Implementation:EvolvingLMMs Lab Lmms eval Cli Evaluate Task Test

Knowledge Sources	lmms-eval
Domains	Testing, Evaluation
Last Updated	2026-02-14 00:00 GMT

Overview

Concrete tool for validating custom tasks by running limited evaluations with sample logging provided by the lmms-eval framework.

Description

The cli_evaluate() function is the main entry point for running evaluations from the command line. It parses arguments, initializes the accelerator for distributed execution, and delegates to simple_evaluate() which orchestrates the full evaluation pipeline: task loading, model instantiation, request building, inference, and metric computation.

For task testing purposes, three key CLI flags enable rapid validation:

--limit N: Restricts evaluation to the first N examples from the dataset. When N is an integer, exactly N samples are evaluated. When N is a float less than 1, it is interpreted as a percentage of the total dataset. This enables quick smoke tests that exercise the full pipeline without waiting for complete benchmark evaluation.

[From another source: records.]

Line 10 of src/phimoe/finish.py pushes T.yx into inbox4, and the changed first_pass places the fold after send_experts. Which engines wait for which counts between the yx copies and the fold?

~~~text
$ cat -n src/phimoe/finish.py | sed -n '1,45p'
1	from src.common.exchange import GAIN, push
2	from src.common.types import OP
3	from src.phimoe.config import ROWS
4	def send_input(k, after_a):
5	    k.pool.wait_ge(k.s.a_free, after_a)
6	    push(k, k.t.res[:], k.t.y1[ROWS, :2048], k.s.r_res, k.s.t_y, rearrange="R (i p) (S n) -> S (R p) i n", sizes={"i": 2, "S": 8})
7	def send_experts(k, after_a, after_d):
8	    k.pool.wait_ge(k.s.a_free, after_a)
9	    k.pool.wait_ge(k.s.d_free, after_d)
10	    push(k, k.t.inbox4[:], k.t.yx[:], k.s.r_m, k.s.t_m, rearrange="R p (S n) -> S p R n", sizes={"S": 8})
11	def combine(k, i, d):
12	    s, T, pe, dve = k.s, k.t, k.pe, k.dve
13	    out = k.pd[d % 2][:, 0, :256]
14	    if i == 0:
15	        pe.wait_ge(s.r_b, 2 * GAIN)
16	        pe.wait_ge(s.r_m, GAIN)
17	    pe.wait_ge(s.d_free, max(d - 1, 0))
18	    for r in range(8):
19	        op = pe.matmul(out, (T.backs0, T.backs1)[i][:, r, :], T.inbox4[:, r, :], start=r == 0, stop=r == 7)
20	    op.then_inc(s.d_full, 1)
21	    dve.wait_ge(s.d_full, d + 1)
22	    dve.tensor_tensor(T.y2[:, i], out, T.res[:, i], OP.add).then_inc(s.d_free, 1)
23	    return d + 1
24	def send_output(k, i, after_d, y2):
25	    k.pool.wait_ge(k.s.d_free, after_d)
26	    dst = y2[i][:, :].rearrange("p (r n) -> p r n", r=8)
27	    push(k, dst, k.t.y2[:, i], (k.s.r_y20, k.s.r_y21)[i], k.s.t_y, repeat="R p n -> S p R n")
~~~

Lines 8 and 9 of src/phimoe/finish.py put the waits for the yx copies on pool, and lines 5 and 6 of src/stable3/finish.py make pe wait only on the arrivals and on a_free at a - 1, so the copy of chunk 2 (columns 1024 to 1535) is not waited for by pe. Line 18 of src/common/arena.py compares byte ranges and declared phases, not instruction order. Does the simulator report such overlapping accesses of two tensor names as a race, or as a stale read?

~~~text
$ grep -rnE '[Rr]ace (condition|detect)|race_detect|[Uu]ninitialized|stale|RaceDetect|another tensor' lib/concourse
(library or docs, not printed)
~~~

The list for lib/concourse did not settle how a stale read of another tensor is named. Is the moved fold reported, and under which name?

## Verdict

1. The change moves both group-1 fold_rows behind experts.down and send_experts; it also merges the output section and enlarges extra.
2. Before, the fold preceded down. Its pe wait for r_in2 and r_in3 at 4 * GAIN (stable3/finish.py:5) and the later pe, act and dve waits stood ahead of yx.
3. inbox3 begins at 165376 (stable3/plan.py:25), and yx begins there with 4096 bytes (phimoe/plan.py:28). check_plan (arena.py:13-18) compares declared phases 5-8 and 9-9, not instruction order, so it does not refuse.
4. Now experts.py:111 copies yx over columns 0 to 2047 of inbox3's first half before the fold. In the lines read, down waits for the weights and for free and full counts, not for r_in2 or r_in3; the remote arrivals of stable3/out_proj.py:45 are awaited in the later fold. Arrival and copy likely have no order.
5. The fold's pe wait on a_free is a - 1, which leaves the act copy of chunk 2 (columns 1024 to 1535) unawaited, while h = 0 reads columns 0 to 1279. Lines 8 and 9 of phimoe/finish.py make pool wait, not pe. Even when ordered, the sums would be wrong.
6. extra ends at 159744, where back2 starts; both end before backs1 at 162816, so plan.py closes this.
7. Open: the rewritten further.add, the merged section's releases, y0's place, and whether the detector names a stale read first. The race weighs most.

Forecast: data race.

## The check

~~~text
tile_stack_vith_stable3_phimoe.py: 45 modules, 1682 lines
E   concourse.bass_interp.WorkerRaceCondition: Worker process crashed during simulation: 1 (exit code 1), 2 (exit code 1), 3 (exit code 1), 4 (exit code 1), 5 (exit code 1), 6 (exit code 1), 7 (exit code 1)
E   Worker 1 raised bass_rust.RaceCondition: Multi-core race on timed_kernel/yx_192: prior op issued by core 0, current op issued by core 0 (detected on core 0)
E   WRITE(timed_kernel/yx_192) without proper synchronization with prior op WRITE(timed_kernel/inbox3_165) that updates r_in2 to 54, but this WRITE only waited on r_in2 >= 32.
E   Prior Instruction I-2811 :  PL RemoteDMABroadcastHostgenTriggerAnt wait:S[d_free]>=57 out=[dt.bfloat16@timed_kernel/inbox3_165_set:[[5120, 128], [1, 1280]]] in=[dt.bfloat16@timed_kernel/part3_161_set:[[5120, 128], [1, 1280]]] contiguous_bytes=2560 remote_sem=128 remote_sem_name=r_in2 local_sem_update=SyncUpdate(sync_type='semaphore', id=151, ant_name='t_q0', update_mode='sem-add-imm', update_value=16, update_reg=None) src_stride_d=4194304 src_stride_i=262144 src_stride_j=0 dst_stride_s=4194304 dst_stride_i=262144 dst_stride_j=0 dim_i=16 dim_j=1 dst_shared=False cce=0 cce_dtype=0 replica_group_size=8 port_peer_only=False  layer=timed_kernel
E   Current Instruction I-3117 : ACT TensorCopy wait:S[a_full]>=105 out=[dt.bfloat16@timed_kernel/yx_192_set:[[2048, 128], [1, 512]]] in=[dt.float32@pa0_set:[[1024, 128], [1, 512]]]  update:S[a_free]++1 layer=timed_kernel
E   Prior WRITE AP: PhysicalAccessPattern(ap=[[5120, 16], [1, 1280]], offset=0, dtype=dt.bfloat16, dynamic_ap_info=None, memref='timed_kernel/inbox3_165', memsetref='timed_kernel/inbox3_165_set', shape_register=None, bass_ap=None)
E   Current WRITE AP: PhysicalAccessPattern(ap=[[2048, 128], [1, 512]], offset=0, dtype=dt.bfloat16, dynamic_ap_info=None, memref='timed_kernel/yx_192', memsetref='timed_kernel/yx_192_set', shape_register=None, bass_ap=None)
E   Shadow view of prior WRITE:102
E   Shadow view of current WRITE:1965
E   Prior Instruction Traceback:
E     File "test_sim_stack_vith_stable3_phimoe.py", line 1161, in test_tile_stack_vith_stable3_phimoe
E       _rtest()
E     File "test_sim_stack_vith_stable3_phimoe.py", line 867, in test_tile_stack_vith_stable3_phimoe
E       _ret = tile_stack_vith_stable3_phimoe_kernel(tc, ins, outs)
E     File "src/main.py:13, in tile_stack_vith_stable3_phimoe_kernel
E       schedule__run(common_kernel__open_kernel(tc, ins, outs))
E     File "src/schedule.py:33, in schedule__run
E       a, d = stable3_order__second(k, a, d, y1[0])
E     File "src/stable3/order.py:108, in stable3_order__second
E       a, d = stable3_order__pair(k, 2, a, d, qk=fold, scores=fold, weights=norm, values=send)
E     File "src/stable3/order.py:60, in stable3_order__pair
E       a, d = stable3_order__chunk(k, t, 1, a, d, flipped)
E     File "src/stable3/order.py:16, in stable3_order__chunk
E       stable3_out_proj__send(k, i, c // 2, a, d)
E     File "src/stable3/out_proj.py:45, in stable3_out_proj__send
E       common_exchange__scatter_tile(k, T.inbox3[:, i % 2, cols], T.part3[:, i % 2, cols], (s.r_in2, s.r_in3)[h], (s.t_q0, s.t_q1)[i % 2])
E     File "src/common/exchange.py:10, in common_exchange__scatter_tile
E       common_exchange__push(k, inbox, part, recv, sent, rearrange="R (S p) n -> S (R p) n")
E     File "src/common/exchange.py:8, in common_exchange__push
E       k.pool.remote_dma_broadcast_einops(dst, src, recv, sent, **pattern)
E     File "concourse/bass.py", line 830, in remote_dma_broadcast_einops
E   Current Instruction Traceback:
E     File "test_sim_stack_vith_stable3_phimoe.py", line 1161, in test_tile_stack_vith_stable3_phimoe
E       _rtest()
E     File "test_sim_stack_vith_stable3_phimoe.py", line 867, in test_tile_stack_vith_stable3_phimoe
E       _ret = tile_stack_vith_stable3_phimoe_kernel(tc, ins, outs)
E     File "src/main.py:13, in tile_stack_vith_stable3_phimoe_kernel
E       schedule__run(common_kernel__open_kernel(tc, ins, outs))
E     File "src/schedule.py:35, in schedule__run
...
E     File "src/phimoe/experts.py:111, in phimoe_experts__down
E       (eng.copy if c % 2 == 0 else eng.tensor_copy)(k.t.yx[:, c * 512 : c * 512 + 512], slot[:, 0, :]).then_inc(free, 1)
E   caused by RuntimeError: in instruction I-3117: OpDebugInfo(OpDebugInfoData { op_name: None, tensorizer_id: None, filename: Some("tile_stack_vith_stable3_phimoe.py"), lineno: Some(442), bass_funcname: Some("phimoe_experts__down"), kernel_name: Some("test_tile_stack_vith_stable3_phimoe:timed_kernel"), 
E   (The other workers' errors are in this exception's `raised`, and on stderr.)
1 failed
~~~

--log_samples: Enables per-sample output logging. When active, the framework saves a JSON file containing each document's prompt, the model's raw output, the ground truth target, and the computed per-sample metric values. This file is invaluable for debugging prompt construction and scoring logic.

--predict_only: Runs model inference and logs outputs without computing metrics. This is useful for iterating on prompt design and generation parameters before implementing or debugging metric functions.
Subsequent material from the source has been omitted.